● Problem details
Do any lines in the data below contain "inputs"? If so, copy every one of them.

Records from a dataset

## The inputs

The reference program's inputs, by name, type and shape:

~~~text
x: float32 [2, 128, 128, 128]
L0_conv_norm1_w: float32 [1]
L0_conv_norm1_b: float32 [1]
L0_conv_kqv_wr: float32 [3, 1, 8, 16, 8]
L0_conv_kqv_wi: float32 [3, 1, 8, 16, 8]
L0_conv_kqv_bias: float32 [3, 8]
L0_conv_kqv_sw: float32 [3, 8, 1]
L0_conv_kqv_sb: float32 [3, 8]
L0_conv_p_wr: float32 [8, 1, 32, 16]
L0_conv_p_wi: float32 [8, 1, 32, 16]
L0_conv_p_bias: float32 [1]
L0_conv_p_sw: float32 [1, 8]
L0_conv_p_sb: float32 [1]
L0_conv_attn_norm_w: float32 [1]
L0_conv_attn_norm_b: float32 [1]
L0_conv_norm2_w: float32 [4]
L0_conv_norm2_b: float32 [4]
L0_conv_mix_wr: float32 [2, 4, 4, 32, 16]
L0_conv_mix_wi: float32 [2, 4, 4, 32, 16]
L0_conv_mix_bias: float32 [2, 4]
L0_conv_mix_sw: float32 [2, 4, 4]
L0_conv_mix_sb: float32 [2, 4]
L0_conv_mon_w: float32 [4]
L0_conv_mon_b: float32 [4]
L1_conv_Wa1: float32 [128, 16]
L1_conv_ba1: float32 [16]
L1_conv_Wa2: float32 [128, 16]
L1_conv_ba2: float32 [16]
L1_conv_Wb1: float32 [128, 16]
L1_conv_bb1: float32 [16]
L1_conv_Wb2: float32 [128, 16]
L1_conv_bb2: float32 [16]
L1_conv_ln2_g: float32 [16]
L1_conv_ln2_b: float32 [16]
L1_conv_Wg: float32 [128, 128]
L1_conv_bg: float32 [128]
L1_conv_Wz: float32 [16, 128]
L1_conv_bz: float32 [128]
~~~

● Response area
## The inputs
The reference program's inputs, by name, type and shape:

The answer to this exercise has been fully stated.